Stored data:

========================================

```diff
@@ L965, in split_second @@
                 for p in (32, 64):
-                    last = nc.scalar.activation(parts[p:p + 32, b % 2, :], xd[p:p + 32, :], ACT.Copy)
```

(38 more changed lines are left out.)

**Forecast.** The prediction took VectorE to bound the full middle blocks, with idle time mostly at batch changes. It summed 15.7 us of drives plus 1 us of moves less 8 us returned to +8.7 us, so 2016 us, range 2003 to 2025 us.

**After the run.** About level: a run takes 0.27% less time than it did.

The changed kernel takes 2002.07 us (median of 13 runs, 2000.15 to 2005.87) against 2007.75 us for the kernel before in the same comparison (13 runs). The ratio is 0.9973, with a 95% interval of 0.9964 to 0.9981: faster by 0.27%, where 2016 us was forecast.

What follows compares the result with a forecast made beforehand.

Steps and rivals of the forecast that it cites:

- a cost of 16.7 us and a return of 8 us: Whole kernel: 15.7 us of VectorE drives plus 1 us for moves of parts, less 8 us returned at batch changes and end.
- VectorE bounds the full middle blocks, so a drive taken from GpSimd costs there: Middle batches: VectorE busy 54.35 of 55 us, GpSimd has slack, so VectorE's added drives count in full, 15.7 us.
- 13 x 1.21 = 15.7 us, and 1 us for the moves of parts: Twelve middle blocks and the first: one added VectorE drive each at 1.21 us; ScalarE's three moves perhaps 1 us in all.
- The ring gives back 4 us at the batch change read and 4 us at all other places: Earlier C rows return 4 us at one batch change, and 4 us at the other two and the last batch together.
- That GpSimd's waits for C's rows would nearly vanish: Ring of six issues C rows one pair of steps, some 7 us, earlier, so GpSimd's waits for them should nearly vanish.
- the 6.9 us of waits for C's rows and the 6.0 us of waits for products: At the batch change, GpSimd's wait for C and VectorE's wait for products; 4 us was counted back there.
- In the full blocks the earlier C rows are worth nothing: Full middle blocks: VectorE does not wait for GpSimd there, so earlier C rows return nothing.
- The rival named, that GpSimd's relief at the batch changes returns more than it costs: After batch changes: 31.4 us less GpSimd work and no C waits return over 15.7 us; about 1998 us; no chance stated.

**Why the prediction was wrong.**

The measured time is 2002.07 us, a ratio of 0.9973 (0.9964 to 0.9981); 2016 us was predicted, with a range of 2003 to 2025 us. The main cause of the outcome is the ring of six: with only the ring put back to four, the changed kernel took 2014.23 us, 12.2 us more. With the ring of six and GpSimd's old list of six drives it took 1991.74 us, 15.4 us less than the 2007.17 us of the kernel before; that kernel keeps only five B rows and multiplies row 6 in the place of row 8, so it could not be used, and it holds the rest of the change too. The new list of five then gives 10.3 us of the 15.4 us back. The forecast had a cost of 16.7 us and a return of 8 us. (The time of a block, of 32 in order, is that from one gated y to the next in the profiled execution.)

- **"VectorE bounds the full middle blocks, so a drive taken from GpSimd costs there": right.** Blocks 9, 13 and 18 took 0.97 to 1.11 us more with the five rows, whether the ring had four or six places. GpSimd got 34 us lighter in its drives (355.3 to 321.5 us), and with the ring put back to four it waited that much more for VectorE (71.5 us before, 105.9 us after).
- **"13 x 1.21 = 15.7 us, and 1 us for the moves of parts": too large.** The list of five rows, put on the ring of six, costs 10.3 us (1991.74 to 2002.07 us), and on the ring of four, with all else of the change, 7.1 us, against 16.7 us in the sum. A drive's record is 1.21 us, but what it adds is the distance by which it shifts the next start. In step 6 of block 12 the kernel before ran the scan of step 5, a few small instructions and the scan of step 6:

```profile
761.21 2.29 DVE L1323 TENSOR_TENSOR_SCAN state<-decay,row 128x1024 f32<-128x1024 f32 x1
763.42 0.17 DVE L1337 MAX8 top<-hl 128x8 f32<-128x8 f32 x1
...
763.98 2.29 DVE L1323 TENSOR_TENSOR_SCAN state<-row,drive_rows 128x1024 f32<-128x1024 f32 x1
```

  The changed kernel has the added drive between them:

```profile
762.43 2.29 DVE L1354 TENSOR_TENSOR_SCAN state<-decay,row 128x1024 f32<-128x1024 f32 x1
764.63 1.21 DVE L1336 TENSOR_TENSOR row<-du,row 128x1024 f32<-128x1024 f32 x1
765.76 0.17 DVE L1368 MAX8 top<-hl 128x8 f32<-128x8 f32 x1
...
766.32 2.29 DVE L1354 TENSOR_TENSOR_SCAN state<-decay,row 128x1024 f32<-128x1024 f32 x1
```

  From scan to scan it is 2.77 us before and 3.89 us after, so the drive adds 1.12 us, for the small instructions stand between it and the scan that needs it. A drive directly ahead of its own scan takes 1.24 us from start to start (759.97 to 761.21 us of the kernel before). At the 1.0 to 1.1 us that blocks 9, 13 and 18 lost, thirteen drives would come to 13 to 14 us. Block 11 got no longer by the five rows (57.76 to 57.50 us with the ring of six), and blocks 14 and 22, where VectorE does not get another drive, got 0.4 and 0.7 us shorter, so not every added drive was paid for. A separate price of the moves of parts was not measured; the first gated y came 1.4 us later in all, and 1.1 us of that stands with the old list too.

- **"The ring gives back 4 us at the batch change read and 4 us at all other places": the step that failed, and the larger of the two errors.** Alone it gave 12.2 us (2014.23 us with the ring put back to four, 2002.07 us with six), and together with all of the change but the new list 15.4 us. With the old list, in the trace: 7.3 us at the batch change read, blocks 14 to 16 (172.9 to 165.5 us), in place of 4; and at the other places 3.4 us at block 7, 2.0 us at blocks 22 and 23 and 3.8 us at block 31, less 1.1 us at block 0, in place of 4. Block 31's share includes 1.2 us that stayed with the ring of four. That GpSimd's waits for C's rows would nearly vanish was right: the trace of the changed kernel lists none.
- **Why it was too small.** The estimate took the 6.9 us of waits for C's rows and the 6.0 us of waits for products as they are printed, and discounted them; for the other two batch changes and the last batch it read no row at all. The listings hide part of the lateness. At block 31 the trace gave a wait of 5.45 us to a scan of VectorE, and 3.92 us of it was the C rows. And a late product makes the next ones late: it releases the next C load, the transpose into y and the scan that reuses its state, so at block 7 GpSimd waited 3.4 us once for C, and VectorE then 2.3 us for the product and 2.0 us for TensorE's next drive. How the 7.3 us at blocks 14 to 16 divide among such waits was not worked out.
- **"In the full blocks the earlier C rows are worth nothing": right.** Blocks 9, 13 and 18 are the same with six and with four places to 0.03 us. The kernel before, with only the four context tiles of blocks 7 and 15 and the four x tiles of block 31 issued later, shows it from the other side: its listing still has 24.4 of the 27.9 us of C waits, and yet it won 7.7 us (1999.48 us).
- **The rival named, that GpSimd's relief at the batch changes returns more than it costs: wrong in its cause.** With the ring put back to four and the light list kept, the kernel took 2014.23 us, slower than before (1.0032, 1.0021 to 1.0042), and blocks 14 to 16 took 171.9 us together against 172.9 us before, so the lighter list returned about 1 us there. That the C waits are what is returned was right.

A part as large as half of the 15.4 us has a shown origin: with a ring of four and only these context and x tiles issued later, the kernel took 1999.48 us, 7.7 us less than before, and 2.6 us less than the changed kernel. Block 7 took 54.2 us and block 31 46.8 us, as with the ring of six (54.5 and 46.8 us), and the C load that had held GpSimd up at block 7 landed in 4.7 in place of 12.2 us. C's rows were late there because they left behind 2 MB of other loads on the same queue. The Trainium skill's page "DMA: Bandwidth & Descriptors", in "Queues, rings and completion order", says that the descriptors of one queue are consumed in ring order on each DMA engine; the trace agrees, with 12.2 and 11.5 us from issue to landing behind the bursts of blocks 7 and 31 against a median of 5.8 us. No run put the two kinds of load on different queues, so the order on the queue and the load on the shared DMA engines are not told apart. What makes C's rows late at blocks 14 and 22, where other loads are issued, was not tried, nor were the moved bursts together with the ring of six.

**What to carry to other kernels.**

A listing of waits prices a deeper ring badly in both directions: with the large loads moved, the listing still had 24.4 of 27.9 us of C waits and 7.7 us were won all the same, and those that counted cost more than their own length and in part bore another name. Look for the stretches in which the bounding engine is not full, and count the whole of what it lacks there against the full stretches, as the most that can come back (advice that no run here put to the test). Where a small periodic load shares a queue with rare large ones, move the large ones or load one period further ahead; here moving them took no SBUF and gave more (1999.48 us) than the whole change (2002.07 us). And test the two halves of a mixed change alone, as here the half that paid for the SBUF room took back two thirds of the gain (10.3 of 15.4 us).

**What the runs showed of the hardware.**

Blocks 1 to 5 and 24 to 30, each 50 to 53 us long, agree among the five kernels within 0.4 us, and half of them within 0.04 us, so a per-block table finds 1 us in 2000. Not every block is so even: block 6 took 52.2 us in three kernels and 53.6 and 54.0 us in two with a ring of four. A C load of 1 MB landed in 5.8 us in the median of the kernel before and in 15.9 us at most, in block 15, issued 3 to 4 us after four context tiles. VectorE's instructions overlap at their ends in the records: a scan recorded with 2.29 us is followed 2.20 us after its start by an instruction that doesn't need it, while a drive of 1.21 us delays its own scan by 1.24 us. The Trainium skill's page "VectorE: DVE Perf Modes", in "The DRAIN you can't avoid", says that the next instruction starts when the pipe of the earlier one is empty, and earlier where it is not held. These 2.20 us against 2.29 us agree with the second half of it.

========================================

▶ _YOUR TASK_:
Print again the lines of the entries above that fall between the line holding "(38 more changed lines are left out.)" and the line holding "range 2003 to 2025 us.", inclusive, exactly as they stand.

▶ _RESPONSE TO THIS EXERCISE_:
(38 more changed lines are left out.)

**Forecast.** The prediction took VectorE to bound the full middle blocks, with idle time mostly at batch changes. It summed 15.7 us of drives plus 1 us of moves less 8 us returned to +8.7 us, so 2016 us, range 2003 to 2025 us.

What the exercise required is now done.